● **TASK ITEM**: If a line below contains the string "token", return that line.

● **DATA TO USE**:
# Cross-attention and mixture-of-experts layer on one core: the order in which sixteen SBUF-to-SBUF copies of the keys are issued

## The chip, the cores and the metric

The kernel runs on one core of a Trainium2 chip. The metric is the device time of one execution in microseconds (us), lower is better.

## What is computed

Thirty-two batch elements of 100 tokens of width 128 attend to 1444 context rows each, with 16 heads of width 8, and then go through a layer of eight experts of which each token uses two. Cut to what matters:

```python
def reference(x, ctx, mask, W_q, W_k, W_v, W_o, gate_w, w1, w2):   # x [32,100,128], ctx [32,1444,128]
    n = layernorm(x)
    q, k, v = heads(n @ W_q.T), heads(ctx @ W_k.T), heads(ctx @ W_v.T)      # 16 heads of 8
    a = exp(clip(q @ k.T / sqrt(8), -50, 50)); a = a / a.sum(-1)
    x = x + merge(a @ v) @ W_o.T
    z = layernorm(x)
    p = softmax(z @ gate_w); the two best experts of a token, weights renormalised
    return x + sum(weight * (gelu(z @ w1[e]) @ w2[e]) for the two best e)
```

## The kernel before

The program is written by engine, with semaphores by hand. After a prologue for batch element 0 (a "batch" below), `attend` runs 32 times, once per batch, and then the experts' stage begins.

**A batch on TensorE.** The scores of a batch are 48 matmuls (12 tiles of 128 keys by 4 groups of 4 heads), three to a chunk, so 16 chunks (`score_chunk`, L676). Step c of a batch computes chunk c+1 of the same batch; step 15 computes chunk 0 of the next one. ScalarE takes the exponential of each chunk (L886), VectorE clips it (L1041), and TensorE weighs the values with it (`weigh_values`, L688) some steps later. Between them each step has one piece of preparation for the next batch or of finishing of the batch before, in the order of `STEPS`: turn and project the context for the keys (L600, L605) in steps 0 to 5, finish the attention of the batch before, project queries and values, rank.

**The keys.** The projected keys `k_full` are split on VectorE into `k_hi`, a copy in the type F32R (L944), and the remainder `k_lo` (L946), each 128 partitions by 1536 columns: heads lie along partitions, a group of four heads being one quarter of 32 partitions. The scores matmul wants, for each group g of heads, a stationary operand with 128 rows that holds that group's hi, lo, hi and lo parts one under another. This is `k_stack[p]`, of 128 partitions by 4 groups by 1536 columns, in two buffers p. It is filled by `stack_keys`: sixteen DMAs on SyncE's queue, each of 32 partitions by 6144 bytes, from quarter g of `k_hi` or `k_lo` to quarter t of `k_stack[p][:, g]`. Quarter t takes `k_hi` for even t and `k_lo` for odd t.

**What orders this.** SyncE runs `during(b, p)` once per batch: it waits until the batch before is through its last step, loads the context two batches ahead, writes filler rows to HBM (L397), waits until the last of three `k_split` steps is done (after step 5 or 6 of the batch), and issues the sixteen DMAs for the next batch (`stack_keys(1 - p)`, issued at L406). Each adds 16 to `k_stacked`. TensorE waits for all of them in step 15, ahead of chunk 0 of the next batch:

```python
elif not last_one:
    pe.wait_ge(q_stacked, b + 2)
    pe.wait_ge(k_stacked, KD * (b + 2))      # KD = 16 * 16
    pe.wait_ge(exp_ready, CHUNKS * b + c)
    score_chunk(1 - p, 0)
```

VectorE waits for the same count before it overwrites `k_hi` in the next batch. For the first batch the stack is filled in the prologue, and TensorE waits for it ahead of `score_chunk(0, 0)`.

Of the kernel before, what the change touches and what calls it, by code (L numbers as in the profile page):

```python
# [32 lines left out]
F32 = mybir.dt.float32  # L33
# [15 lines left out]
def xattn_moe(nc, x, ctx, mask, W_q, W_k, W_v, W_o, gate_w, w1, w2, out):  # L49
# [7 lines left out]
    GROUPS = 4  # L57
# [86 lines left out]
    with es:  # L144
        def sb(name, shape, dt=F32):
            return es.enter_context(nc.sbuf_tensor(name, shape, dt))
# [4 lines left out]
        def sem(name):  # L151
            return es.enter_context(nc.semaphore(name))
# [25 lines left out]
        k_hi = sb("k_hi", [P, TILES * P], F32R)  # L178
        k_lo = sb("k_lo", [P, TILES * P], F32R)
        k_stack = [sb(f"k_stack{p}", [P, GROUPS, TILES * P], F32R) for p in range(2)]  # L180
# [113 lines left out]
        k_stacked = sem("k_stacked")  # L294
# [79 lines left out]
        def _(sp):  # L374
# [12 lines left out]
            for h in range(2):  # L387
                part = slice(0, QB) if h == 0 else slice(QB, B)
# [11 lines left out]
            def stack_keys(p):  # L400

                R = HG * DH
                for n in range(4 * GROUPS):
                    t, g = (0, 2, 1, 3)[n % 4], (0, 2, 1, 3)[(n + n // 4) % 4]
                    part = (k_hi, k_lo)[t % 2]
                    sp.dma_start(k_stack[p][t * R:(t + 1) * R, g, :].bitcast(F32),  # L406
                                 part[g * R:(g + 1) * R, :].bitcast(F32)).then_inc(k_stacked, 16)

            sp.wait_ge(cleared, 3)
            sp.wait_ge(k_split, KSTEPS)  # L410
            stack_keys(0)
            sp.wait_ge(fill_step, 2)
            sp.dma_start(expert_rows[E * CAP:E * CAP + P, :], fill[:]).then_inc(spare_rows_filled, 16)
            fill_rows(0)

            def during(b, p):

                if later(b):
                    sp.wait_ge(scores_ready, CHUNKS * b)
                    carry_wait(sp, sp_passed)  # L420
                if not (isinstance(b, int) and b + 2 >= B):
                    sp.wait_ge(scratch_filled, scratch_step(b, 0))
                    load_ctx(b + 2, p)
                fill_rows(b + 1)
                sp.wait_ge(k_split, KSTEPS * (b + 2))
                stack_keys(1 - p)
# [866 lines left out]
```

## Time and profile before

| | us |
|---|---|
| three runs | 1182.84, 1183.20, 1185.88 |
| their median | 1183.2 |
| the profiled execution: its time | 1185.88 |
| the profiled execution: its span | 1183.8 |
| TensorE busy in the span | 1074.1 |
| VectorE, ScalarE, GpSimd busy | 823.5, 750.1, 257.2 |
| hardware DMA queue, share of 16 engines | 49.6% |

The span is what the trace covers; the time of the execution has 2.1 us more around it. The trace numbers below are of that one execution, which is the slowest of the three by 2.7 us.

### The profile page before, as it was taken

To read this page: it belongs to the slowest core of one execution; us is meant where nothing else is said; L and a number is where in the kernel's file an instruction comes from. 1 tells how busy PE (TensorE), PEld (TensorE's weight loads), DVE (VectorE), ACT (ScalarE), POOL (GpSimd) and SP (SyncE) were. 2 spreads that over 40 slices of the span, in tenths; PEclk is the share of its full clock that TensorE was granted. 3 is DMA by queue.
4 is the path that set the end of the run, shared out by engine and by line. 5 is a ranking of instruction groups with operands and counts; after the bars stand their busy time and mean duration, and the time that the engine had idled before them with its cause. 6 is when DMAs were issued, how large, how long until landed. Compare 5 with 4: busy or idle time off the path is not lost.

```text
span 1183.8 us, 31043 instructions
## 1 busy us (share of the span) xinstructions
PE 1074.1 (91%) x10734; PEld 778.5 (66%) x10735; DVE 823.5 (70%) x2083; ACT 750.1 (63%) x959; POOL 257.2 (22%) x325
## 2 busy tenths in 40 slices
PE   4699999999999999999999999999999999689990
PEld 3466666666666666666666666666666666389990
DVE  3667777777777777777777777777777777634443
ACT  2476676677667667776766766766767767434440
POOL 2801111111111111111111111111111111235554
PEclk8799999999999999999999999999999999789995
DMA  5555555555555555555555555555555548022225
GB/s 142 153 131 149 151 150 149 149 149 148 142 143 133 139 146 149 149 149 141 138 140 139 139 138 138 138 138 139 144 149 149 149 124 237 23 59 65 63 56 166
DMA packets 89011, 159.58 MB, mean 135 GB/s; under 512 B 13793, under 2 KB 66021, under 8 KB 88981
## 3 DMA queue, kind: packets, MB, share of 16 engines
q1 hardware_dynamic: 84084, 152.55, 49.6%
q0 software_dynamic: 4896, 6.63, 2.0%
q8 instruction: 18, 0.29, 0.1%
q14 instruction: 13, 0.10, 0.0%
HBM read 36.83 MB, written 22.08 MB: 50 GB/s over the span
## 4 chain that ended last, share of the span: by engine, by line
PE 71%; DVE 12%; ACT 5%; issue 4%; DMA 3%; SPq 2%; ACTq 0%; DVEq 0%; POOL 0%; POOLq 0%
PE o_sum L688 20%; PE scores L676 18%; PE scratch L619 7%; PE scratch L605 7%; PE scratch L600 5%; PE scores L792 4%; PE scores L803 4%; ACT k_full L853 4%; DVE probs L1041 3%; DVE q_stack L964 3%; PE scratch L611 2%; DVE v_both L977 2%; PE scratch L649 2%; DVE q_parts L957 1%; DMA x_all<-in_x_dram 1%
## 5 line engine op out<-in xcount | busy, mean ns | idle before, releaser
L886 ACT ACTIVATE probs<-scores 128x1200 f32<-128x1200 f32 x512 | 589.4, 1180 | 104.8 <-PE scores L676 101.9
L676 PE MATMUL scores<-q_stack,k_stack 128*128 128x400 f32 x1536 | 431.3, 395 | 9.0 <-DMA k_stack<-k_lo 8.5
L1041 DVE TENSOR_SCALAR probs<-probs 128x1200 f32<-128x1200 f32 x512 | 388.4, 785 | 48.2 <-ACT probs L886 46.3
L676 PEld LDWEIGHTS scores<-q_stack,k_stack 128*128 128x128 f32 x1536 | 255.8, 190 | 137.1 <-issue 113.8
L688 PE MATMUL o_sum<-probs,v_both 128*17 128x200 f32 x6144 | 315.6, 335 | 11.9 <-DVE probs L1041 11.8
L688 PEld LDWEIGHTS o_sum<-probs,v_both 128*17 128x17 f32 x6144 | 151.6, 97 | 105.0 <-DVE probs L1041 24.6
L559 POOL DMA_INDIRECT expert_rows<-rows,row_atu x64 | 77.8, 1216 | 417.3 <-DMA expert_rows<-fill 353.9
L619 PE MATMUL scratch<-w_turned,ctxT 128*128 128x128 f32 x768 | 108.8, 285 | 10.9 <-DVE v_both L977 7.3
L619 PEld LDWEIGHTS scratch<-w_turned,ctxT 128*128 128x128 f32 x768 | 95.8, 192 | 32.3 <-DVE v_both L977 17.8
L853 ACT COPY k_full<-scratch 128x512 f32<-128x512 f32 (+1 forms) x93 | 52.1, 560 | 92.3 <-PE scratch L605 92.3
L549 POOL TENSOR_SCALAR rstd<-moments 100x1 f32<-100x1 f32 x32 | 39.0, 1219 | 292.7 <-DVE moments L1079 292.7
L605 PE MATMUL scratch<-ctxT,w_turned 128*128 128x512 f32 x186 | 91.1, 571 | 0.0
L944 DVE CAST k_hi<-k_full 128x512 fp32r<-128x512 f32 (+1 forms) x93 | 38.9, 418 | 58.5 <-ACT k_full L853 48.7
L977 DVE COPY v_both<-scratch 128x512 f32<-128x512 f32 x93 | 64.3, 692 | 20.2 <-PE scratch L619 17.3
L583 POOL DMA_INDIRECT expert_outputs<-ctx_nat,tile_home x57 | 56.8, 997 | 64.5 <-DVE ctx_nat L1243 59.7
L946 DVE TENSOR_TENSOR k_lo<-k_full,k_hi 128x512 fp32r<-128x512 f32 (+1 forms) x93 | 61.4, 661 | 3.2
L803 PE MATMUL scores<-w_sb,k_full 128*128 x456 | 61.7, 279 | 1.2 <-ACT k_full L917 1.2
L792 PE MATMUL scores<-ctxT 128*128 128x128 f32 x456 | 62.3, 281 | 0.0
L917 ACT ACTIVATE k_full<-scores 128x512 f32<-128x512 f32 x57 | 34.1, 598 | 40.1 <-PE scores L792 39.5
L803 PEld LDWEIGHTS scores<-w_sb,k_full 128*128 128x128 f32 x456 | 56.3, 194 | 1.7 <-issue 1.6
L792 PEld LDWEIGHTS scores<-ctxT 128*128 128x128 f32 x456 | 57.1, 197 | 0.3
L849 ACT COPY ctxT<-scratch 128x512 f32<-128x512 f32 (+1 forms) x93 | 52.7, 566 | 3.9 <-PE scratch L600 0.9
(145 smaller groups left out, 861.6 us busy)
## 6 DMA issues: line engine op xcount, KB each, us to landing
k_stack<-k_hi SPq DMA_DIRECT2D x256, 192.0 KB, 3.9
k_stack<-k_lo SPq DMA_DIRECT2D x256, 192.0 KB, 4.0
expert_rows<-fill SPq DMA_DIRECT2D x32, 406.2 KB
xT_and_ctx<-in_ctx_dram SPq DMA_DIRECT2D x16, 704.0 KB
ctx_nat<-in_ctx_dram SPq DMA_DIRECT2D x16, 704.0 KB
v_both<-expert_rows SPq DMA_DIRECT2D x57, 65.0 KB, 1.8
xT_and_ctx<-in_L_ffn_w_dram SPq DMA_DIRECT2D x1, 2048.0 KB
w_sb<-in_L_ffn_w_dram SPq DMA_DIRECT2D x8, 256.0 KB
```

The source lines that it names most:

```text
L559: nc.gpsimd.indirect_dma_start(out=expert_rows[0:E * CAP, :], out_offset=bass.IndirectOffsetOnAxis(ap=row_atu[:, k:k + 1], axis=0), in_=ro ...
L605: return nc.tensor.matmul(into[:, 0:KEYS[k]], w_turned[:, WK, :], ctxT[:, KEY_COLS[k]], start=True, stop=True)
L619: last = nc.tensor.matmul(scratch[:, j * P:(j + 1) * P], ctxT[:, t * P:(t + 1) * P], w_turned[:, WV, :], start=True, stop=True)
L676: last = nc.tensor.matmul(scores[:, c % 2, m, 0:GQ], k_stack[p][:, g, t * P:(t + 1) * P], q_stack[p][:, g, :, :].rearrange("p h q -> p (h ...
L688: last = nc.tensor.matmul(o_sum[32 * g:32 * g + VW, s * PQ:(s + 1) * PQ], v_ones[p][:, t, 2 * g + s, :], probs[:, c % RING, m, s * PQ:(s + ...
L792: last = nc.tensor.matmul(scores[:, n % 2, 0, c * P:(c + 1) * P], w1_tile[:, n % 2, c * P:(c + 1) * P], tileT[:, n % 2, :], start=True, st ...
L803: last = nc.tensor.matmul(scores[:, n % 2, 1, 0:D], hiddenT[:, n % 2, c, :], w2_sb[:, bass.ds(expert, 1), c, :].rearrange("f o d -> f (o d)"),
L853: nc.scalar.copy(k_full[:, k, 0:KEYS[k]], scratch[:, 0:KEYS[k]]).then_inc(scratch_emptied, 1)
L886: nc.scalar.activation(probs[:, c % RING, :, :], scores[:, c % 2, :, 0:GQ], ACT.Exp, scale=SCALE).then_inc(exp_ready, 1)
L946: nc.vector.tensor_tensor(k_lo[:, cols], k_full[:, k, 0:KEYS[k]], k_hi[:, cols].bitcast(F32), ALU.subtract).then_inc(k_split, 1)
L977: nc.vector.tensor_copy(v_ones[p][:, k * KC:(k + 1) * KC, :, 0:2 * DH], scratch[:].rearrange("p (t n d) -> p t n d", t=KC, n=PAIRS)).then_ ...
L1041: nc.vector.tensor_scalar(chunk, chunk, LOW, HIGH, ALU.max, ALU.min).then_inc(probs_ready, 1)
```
...
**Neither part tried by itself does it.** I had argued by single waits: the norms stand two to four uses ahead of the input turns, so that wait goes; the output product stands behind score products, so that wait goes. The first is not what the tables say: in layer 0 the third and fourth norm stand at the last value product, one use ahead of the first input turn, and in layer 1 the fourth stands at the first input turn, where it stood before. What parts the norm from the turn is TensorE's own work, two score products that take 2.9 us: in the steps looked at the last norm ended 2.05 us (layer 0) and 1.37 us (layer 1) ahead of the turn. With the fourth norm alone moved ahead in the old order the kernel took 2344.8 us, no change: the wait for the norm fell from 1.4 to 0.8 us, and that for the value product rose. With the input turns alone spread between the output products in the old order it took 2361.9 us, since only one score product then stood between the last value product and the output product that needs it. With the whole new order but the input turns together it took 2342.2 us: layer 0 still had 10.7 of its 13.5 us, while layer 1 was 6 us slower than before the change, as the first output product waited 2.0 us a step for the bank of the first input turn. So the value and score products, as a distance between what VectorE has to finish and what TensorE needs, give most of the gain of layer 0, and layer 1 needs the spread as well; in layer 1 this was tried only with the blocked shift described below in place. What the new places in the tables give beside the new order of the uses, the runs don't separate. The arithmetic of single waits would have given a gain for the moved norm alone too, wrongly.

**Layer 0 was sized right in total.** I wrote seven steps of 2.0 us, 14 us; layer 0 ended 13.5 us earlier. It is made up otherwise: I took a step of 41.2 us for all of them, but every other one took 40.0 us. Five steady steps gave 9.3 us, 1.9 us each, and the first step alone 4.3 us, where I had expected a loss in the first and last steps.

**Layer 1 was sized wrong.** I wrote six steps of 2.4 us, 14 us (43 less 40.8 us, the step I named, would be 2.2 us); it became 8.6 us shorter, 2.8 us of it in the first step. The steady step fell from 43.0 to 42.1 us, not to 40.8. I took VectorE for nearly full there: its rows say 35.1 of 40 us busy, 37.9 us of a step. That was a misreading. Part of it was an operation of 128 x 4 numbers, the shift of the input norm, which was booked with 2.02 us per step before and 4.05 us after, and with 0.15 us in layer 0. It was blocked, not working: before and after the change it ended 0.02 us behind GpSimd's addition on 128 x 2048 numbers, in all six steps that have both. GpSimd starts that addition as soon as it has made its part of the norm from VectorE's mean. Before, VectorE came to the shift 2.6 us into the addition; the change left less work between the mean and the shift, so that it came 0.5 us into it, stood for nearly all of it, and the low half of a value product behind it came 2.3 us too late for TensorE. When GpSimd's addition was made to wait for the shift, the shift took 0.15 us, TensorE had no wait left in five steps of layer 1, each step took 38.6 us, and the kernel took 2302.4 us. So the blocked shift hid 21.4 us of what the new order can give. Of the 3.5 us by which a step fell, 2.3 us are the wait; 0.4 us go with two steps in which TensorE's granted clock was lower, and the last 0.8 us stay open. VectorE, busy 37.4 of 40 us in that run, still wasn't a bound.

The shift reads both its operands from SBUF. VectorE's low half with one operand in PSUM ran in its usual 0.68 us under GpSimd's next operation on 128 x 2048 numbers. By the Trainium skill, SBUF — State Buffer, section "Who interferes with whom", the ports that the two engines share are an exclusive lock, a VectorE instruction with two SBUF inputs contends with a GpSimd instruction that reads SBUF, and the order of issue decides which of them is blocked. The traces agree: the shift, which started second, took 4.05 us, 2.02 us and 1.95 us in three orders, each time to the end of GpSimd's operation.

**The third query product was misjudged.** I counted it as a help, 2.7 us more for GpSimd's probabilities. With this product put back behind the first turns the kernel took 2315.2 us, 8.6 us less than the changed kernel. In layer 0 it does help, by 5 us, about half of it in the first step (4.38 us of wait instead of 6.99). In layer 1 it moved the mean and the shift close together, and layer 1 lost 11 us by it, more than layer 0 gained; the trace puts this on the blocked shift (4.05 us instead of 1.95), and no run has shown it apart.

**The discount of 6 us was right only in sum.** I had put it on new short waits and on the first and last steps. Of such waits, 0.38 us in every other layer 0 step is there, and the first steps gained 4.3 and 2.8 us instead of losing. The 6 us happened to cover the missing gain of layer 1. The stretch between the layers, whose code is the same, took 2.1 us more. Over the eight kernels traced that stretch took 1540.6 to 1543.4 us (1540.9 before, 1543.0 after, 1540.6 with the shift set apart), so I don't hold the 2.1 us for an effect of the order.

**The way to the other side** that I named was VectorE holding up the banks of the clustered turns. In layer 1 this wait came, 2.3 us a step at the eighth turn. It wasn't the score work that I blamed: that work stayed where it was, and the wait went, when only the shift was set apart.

● **WRITTEN ANSWER**:
Thirty-two batch elements of 100 tokens of width 128 attend to 1444 context rows each, with 16 heads of width 8, and then go through a layer of eight experts of which each token uses two. Cut to what matters:
    p = softmax(z @ gate_w); the two best experts of a token, weights renormalised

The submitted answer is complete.